- Activity: For the listing below, output exactly the lines from the line with "The kernel became" up to and including the line with "Steps and rivals", and no other lines.

--- START ---

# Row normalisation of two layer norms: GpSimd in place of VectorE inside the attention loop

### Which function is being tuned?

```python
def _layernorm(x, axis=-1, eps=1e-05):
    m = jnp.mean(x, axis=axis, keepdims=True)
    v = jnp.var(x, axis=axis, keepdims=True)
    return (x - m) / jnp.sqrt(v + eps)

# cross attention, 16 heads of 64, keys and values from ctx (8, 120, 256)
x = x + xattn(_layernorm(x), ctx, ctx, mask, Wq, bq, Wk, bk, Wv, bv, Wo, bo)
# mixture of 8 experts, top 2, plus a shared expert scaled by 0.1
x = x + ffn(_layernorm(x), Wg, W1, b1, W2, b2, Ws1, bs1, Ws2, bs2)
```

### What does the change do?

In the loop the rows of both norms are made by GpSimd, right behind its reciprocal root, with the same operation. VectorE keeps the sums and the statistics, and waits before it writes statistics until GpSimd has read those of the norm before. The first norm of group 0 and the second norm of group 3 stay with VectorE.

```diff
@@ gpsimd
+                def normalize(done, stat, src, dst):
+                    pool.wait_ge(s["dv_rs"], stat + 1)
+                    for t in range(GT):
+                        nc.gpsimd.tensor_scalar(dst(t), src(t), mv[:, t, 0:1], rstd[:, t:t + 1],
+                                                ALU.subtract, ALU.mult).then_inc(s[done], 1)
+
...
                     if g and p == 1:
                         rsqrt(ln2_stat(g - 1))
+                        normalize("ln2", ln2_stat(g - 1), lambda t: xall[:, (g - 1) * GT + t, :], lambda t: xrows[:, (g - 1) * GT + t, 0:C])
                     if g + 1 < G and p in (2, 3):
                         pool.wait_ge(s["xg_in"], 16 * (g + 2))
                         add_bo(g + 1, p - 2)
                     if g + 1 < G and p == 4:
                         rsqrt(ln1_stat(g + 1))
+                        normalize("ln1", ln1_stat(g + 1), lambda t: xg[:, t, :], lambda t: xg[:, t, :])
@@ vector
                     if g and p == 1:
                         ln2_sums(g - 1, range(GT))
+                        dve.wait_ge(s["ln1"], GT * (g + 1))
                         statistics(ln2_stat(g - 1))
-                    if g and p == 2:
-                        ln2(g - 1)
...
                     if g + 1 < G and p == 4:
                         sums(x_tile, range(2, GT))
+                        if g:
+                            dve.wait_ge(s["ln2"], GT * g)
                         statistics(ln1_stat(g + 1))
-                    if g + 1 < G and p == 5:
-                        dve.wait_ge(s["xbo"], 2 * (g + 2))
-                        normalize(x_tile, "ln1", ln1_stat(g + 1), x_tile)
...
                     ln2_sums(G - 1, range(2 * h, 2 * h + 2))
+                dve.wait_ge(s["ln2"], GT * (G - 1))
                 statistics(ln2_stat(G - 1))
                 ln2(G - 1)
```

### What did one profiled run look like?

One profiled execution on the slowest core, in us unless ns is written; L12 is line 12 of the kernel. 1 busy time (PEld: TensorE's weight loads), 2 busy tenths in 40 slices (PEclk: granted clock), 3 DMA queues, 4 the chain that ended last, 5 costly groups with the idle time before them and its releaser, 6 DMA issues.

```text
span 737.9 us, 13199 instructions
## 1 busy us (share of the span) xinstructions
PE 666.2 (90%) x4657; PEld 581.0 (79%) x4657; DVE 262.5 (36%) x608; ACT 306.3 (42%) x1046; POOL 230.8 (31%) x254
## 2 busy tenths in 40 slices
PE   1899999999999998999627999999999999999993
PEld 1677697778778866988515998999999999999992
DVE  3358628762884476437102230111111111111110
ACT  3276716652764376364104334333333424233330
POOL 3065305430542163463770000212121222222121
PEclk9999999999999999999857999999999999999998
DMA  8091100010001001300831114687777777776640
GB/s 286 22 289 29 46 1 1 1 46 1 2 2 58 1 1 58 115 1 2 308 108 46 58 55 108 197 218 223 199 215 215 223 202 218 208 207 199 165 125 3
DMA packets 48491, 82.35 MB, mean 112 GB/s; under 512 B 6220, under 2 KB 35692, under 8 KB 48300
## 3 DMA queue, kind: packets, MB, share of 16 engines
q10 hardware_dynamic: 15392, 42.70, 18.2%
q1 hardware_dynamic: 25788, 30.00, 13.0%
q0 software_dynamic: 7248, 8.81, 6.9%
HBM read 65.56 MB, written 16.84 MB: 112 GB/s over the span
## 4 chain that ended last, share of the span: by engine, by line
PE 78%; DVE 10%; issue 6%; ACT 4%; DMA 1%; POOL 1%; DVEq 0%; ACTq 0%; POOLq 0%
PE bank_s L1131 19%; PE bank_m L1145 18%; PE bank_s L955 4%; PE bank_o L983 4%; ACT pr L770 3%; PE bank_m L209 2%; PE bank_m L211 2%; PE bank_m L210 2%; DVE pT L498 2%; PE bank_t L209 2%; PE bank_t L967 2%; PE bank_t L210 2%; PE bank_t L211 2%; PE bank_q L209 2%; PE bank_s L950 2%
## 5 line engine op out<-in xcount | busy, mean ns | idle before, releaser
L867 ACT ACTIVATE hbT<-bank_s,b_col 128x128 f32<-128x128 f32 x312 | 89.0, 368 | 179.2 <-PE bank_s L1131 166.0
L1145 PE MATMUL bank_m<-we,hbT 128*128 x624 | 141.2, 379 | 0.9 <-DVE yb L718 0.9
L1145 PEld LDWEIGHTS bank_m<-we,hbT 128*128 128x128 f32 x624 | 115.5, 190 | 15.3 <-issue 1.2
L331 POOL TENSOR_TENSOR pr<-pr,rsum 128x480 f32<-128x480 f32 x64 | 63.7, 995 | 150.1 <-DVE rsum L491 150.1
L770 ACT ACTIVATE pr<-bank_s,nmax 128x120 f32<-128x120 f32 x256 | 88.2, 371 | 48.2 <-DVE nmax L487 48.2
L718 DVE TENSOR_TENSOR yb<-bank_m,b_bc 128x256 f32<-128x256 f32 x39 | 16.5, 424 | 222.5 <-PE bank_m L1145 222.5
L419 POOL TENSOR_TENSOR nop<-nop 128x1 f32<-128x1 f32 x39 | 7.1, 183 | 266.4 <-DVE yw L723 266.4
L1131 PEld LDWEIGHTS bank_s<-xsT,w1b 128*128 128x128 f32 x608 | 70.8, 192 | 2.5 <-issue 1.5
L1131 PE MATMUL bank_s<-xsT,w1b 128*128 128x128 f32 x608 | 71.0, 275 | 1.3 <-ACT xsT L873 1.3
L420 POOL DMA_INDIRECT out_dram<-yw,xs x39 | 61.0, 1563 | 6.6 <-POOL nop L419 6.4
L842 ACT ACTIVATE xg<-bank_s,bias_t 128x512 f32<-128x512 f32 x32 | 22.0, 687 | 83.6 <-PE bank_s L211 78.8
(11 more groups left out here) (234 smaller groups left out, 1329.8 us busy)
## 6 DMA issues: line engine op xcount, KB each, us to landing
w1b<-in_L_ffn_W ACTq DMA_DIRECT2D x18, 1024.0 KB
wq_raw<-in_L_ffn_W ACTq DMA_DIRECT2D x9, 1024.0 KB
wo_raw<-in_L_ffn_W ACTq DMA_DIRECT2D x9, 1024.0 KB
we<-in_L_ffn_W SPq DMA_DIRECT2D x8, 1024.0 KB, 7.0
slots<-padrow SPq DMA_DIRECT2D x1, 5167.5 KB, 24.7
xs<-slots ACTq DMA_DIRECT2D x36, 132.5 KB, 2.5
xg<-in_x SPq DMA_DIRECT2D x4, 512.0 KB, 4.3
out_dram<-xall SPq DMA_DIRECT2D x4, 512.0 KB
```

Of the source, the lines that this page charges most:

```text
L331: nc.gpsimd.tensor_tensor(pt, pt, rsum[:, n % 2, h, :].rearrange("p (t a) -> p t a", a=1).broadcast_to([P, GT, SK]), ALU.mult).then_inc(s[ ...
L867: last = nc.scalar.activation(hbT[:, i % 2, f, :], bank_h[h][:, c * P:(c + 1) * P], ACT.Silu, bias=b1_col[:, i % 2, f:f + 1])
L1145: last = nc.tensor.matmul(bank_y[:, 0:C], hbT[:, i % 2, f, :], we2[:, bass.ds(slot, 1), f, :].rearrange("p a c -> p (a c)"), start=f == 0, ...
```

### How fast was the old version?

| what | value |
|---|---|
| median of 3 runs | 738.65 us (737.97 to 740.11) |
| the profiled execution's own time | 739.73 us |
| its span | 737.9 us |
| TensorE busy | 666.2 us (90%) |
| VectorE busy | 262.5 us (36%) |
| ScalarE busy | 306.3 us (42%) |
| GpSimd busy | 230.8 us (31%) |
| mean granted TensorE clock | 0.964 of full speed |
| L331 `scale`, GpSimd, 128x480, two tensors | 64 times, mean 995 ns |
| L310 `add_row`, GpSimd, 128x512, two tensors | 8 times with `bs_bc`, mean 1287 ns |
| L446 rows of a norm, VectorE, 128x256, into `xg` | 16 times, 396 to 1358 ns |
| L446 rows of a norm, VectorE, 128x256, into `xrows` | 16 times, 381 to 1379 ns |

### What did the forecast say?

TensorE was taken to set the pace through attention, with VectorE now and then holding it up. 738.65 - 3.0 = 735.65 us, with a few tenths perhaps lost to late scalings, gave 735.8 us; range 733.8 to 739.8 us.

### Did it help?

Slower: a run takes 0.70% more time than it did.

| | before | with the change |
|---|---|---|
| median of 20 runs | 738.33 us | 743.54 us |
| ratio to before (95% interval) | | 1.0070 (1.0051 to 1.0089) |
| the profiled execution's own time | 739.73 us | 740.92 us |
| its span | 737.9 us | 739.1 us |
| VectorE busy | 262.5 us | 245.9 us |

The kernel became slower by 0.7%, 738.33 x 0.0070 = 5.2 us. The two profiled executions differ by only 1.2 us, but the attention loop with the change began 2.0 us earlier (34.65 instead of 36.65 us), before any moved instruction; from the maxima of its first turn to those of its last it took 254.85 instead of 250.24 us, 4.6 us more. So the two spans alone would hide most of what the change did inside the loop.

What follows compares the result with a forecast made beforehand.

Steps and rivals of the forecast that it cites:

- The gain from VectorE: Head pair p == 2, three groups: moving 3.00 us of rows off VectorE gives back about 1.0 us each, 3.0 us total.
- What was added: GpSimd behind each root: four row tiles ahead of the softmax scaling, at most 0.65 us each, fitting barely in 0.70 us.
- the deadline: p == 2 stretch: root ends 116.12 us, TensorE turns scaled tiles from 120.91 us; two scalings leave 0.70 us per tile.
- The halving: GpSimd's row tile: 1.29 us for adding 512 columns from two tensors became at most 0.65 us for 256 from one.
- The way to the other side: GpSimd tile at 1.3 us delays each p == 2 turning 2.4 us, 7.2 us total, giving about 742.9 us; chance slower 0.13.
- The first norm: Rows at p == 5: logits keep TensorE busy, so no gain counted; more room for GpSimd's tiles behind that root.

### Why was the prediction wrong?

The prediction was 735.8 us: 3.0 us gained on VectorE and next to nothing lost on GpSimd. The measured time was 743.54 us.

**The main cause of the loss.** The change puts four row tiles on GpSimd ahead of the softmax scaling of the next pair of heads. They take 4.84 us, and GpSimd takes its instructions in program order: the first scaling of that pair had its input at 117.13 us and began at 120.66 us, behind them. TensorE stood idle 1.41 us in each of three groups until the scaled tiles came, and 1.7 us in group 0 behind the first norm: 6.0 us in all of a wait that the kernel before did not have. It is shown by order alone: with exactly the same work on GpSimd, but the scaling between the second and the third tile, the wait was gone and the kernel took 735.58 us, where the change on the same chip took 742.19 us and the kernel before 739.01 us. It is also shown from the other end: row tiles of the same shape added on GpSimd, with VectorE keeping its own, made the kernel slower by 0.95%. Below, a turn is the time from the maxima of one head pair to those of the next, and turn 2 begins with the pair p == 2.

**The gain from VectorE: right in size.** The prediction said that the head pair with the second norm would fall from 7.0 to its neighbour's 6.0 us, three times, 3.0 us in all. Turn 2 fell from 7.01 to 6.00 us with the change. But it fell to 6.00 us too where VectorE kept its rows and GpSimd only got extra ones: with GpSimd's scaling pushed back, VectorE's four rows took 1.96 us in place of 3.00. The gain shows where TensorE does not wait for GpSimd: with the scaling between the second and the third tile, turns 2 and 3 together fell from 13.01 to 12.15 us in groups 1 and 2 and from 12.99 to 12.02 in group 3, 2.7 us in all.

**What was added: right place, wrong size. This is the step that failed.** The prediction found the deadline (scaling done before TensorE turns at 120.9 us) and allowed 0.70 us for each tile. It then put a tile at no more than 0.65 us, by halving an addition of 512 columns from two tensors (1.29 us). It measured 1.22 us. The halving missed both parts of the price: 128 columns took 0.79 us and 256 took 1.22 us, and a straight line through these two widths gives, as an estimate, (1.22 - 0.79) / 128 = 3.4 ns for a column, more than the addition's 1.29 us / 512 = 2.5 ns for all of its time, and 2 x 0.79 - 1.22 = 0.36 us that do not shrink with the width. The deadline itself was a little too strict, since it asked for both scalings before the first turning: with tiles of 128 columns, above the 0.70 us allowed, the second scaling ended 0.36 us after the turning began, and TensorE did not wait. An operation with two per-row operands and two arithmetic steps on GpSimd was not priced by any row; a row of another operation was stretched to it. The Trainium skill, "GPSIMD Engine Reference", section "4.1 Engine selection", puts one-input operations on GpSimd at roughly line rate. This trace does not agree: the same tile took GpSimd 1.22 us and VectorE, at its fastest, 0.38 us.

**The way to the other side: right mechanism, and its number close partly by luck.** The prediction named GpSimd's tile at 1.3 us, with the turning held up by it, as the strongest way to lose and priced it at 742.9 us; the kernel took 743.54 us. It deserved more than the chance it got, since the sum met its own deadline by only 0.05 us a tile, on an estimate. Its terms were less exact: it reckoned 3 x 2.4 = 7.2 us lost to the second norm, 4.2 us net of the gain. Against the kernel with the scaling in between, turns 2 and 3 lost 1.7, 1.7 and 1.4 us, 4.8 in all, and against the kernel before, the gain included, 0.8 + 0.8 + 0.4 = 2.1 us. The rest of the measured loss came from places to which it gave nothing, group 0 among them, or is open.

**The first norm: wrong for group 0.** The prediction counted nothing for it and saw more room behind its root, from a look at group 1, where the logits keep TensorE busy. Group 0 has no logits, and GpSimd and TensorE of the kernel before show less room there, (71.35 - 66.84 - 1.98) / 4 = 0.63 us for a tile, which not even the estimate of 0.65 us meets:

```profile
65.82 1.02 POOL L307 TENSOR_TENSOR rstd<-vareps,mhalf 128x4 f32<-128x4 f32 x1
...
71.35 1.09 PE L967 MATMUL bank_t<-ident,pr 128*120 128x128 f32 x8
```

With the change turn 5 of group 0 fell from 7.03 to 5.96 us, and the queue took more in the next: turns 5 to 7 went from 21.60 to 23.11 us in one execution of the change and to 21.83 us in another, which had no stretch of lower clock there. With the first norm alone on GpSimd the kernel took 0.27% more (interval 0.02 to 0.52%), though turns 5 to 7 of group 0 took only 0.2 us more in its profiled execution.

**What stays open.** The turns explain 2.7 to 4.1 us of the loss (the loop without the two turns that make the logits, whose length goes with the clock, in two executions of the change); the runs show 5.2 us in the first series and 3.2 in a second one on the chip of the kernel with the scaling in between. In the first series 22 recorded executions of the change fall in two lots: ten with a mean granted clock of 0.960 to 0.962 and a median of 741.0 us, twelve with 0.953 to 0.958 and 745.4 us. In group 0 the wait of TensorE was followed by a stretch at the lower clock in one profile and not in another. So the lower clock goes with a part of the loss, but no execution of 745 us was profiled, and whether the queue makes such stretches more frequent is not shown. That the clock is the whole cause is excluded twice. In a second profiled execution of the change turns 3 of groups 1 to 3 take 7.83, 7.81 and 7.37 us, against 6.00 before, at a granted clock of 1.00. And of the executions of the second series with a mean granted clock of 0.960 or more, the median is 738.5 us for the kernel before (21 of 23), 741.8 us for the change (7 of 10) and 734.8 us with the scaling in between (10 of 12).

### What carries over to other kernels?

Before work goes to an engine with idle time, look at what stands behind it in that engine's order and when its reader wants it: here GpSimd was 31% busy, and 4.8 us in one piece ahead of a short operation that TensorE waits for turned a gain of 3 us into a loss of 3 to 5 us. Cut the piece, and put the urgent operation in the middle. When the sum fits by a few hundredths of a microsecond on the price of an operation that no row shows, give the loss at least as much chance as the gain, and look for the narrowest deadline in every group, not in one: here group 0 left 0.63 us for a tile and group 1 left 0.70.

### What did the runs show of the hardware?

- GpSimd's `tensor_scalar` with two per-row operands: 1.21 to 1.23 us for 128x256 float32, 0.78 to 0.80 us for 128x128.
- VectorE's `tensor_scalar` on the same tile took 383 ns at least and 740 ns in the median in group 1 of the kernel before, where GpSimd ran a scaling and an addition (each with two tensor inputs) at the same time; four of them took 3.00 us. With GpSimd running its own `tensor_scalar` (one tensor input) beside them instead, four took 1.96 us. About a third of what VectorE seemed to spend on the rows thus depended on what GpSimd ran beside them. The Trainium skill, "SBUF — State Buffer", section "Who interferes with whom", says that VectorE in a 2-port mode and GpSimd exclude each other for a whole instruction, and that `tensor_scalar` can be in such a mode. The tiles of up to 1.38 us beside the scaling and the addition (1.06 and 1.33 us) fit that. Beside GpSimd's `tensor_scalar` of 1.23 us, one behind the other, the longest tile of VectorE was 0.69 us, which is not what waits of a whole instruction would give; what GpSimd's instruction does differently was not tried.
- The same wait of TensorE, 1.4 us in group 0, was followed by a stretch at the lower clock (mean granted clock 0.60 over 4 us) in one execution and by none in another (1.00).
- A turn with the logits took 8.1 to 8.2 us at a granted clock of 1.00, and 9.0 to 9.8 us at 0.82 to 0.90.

--- END ---

- The completed task:
The kernel became slower by 0.7%, 738.33 x 0.0070 = 5.2 us. The two profiled executions differ by only 1.2 us, but the attention loop with the change began 2.0 us earlier (34.65 instead of 36.65 us), before any moved instruction; from the maxima of its first turn to those of its last it took 254.85 instead of 250.24 us, 4.6 us more. So the two spans alone would hide most of what the change did inside the loop.

What follows compares the result with a forecast made beforehand.

Steps and rivals of the forecast that it cites:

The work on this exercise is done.